I trained SSD mobilenetv2, but i got loss=Nan and crash from epoch 1
I use this config for train

random_seed: 42
ssd_config {
aspect_ratios_global: “[1.0, 2.0, 0.5, 3.0, 1.0/3.0]”
scales: “[0.05, 0.1, 0.25, 0.4, 0.55, 0.7, 0.85]”
two_boxes_for_ar1: true
clip_boxes: false
loss_loc_weight: 0.8
focal_loss_alpha: 0.25
focal_loss_gamma: 2.0
variances: “[0.1, 0.1, 0.2, 0.2]”
arch: “mobilenet_v2”
freeze_bn: false
}
training_config {
batch_size_per_gpu: 1
num_epochs: 10
learning_rate {
soft_start_annealing_schedule {
min_learning_rate: 5e-5
max_learning_rate: 2e-2
soft_start: 0.15
annealing: 0.5
}
}
regularizer {
type: L1
weight: 3e-06
}
}
eval_config {
validation_period_during_training: 10
average_precision_mode: SAMPLE
batch_size: 8
matching_iou_threshold: 0.5
}
nms_config {
confidence_threshold: 0.01
clustering_iou_threshold: 0.6
top_k: 200
}
augmentation_config {
preprocessing {
output_image_width: 480
output_image_height: 256
output_image_channel: 3
crop_right: 480
crop_bottom: 256
min_bbox_width: 1.0
min_bbox_height: 1.0
}
spatial_augmentation {
hflip_probability: 0.5
vflip_probability: 0.0
zoom_min: 0.7
zoom_max: 1.8
translate_max_x: 8.0
translate_max_y: 8.0
}
color_augmentation {
hue_rotation_max: 25.0
saturation_shift_max: 0.20000000298
contrast_scale_max: 0.10000000149
contrast_center: 0.5
}
}
dataset_config {
data_sources: {
tfrecords_path: “/workspace/src/NVIDIA-train/transfer_learning_face_plate/tlt-experiments/tfrecords/kitti_trainval/kitti_trainval*”
image_directory_path: “/workspace/src/NVIDIA-train/transfer_learning_face_plate/data_train/training”
}
image_extension: “jpg”
target_class_mapping {
key: “face”
value: “face”
}
target_class_mapping {
key: “plate”
value: “plate”
}
validation_fold: 0
}

Any help, pls?

@subzeromot

There are many reasons that may cause your network to run slowly.
Is this network pruned or sparsed?
Is this network int8 mode, fp16 mode or fp32 mode?
Hardware conditions would also affect inference speed.
Is your hardware boosted mode or not boosted mode?
Are there any other processes using GPU resources?
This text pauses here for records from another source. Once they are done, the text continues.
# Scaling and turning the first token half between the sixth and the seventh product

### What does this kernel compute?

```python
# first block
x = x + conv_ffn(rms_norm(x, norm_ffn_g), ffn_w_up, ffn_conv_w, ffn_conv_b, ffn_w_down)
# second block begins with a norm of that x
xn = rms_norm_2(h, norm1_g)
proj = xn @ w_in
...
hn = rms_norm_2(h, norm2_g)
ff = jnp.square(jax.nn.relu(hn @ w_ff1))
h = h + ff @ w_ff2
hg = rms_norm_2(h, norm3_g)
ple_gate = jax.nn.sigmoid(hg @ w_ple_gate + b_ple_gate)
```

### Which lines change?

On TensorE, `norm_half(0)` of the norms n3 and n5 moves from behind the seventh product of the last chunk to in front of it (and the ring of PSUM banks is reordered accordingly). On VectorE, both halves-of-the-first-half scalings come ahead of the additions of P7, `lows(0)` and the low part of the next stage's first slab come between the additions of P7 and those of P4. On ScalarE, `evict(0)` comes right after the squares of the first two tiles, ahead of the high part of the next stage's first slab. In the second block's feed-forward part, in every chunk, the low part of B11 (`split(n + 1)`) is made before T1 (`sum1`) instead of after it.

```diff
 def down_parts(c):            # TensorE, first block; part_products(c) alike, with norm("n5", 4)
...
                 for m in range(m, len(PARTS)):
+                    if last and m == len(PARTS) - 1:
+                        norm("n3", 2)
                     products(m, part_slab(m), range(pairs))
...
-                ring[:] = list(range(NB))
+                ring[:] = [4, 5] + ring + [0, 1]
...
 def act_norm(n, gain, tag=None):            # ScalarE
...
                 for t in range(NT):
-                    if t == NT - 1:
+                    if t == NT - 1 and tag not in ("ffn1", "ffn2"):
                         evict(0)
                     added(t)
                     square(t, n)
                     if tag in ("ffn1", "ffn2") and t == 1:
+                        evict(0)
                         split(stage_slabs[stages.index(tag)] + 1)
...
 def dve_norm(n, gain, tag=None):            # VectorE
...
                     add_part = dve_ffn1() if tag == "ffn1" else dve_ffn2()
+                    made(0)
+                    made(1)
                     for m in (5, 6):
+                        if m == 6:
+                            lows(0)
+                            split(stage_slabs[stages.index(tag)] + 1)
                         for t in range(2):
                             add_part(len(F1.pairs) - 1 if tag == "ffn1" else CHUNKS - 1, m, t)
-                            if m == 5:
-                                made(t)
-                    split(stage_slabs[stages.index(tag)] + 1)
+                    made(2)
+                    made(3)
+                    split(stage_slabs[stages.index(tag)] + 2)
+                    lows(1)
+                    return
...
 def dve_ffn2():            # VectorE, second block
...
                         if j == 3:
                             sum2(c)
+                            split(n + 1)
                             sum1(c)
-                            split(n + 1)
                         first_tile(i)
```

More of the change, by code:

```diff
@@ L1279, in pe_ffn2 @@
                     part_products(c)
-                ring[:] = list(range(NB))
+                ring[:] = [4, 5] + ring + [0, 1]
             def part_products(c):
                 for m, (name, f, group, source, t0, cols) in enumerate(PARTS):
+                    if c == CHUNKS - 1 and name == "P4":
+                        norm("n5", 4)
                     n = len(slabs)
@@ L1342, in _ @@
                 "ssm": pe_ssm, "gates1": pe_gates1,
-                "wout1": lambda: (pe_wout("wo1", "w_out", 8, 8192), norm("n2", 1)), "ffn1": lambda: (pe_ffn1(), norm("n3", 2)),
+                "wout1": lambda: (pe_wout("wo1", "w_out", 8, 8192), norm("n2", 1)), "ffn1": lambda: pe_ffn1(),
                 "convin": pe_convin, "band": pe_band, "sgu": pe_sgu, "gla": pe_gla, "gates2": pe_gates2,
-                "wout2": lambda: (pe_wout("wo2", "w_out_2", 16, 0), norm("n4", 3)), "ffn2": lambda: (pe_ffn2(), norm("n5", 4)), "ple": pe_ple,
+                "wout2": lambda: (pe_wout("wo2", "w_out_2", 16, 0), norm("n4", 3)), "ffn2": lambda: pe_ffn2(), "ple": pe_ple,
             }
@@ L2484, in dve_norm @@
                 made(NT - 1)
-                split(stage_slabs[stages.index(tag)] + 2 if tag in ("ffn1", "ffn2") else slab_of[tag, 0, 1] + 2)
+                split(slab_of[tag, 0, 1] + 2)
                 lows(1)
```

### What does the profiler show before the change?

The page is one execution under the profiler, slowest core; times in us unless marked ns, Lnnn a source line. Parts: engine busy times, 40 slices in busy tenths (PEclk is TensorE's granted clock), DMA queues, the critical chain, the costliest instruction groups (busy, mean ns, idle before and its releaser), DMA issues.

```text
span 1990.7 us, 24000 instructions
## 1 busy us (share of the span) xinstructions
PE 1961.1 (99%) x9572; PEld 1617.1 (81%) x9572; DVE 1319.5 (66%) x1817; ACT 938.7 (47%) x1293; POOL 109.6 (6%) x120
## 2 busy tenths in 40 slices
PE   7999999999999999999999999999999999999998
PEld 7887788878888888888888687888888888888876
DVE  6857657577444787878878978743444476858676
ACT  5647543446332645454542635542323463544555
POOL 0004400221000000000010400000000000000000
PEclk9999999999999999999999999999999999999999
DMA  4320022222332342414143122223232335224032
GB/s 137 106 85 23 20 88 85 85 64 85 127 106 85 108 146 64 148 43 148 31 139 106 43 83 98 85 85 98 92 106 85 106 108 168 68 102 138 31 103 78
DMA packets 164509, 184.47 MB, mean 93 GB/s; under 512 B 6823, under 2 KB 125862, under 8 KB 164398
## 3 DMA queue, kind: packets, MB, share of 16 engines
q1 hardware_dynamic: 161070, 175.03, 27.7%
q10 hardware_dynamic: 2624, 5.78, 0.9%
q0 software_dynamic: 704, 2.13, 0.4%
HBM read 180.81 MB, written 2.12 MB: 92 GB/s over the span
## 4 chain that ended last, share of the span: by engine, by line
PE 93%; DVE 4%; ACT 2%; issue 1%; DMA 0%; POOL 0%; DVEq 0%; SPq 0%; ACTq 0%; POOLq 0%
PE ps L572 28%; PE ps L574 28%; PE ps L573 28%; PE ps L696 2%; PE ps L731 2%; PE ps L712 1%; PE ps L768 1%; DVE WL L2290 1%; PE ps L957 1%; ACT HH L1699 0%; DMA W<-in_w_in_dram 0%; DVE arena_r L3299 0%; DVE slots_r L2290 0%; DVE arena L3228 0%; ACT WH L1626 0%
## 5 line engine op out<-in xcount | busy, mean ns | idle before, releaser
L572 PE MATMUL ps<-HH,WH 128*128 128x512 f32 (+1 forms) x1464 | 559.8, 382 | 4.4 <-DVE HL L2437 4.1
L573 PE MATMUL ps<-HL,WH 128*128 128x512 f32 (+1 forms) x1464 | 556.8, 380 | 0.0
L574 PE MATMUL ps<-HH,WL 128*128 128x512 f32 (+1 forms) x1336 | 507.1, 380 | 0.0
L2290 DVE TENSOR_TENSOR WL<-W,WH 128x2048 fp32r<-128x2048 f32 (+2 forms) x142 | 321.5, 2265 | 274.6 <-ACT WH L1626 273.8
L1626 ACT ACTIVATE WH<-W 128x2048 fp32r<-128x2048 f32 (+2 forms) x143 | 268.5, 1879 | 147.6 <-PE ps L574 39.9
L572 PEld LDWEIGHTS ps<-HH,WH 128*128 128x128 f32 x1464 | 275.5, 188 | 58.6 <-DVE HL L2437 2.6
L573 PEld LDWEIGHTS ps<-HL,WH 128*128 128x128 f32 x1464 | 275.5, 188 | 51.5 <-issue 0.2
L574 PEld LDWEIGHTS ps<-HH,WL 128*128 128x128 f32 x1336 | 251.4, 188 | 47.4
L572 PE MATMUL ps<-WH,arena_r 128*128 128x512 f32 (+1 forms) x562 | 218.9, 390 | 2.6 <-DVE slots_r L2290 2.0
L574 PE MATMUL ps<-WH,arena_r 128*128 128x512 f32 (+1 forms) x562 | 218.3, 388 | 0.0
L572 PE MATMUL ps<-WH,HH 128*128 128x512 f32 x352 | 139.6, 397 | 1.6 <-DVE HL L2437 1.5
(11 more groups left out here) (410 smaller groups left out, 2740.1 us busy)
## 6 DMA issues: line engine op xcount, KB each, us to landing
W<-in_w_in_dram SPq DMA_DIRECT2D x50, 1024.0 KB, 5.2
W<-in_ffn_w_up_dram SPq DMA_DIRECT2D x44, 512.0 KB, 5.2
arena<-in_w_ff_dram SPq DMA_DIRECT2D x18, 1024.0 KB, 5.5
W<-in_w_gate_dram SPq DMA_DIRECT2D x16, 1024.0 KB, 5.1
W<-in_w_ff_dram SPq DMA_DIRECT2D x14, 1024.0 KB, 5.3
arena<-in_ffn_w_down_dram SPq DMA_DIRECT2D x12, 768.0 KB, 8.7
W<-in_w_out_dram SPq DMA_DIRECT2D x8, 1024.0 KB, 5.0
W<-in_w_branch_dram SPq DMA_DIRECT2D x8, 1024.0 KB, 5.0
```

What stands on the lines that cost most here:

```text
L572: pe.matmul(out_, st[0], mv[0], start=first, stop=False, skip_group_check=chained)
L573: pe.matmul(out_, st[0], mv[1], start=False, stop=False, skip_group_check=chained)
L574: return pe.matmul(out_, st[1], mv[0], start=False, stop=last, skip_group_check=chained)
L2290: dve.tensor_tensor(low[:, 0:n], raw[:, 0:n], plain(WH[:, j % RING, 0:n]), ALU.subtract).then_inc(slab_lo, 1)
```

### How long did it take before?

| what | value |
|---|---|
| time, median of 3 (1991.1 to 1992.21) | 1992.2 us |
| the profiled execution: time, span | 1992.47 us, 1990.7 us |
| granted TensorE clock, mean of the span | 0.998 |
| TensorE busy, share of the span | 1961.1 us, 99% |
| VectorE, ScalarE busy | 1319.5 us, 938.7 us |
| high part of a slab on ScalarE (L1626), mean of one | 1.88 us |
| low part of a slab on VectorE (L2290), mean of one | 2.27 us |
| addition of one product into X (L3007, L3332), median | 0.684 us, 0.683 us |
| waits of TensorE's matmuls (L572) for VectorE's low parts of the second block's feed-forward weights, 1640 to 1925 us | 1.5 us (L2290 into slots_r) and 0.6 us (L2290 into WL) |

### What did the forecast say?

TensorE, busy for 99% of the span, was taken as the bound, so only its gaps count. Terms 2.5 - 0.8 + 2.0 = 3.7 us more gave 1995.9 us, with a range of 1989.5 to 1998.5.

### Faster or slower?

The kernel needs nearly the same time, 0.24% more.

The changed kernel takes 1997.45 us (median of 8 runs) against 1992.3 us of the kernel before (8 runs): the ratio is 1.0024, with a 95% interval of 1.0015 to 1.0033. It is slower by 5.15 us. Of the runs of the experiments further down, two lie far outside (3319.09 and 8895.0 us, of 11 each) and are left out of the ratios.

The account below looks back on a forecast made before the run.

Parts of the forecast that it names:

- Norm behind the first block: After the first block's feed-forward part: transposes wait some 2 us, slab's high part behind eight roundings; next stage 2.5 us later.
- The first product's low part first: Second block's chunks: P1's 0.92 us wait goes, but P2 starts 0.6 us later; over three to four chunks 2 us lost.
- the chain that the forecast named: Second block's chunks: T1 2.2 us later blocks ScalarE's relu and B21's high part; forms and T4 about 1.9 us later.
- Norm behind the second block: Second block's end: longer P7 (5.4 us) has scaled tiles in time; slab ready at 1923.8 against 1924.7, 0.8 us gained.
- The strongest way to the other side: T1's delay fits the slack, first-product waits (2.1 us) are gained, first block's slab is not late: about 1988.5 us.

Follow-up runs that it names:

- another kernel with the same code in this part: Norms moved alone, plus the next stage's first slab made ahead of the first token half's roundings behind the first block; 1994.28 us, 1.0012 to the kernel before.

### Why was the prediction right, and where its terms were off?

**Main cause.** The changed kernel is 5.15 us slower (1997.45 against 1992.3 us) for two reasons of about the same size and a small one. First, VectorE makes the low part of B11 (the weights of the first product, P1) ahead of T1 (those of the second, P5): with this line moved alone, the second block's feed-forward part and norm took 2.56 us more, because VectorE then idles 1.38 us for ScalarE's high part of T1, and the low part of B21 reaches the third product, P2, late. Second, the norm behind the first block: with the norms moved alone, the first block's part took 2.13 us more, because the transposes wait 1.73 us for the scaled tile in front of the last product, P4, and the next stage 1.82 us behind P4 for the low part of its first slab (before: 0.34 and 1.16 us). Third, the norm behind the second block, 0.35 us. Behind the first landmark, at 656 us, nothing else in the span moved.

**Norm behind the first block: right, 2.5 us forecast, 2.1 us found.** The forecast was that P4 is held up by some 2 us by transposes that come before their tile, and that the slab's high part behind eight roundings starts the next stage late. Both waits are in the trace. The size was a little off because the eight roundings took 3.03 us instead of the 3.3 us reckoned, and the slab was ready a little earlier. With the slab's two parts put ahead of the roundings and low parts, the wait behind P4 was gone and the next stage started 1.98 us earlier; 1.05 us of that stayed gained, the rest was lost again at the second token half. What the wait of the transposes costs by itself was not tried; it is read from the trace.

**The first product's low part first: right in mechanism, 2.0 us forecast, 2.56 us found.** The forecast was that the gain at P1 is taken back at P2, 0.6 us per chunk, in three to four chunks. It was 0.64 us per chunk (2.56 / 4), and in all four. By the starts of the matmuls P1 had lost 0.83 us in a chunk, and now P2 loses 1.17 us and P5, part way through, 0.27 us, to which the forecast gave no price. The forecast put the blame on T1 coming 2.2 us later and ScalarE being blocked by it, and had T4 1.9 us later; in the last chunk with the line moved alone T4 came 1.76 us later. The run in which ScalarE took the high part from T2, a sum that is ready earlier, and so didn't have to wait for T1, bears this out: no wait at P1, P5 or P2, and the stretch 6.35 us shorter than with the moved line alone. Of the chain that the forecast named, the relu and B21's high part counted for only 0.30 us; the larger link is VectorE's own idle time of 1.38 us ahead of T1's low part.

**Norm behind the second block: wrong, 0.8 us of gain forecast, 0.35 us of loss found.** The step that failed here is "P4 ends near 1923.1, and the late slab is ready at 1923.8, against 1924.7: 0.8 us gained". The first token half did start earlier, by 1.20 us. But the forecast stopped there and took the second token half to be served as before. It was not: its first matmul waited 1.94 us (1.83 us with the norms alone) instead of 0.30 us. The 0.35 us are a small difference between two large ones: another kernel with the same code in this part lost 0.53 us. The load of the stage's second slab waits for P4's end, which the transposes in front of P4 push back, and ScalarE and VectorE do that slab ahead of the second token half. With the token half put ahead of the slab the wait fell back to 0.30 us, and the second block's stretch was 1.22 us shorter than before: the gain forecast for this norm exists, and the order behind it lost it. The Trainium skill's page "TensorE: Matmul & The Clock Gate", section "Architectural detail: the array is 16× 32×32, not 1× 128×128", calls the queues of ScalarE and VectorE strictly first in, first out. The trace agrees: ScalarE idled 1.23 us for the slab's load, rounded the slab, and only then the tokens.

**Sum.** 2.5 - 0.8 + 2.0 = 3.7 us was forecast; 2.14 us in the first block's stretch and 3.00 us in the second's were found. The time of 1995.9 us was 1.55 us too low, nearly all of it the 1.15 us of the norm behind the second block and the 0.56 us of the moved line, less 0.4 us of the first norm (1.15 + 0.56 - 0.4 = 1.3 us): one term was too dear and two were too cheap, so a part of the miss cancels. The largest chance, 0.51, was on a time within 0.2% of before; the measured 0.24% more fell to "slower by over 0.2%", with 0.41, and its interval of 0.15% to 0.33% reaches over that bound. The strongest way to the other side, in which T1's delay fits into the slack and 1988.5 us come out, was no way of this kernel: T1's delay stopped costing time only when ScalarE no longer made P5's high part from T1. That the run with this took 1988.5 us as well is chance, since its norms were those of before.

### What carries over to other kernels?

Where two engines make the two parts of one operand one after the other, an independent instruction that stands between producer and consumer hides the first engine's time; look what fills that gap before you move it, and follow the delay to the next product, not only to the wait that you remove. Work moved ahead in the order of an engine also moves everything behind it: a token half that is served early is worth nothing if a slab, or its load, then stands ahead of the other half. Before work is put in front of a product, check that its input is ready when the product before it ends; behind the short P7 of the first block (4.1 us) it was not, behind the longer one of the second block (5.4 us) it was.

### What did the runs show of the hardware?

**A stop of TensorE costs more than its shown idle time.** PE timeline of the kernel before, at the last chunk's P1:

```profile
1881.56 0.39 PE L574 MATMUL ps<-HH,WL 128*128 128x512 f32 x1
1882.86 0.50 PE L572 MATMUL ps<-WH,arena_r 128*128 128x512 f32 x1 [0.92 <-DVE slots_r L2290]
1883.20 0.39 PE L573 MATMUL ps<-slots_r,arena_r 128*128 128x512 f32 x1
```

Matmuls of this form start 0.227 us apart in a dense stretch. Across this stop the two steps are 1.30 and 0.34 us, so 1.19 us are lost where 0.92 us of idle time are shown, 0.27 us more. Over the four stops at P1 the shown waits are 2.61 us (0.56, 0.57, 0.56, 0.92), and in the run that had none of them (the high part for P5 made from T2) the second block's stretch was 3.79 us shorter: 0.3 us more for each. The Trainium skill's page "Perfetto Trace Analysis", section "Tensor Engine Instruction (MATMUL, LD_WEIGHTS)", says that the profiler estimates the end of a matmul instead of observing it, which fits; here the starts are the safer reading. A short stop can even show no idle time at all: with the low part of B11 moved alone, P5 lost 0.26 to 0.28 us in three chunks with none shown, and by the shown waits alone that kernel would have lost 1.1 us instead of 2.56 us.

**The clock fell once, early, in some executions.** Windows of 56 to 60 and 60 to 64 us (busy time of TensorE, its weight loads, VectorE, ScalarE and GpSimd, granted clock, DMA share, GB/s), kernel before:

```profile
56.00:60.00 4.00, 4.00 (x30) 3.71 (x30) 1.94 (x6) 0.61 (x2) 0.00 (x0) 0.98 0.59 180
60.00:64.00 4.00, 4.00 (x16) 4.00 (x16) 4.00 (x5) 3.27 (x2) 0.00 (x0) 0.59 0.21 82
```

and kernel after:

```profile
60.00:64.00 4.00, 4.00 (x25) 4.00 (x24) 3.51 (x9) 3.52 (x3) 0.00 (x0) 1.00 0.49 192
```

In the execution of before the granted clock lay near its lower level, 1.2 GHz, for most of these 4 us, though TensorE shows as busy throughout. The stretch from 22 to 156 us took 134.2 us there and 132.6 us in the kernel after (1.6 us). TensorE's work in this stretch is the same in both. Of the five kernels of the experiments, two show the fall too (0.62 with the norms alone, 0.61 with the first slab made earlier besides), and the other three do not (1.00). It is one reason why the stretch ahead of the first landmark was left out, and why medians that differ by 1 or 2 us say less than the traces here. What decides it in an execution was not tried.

For your question on behalf of SSD training, there would be also many reasons that cause your training to fail.
Network attribute configurations like learning rate, optimization method (SGD? ADAM?), batch size will affect training result.
Maybe there are flaws in your dataset configurations such as how objects are labeled is wrong.
Preprocessing of training inputs will also contribute to your training results.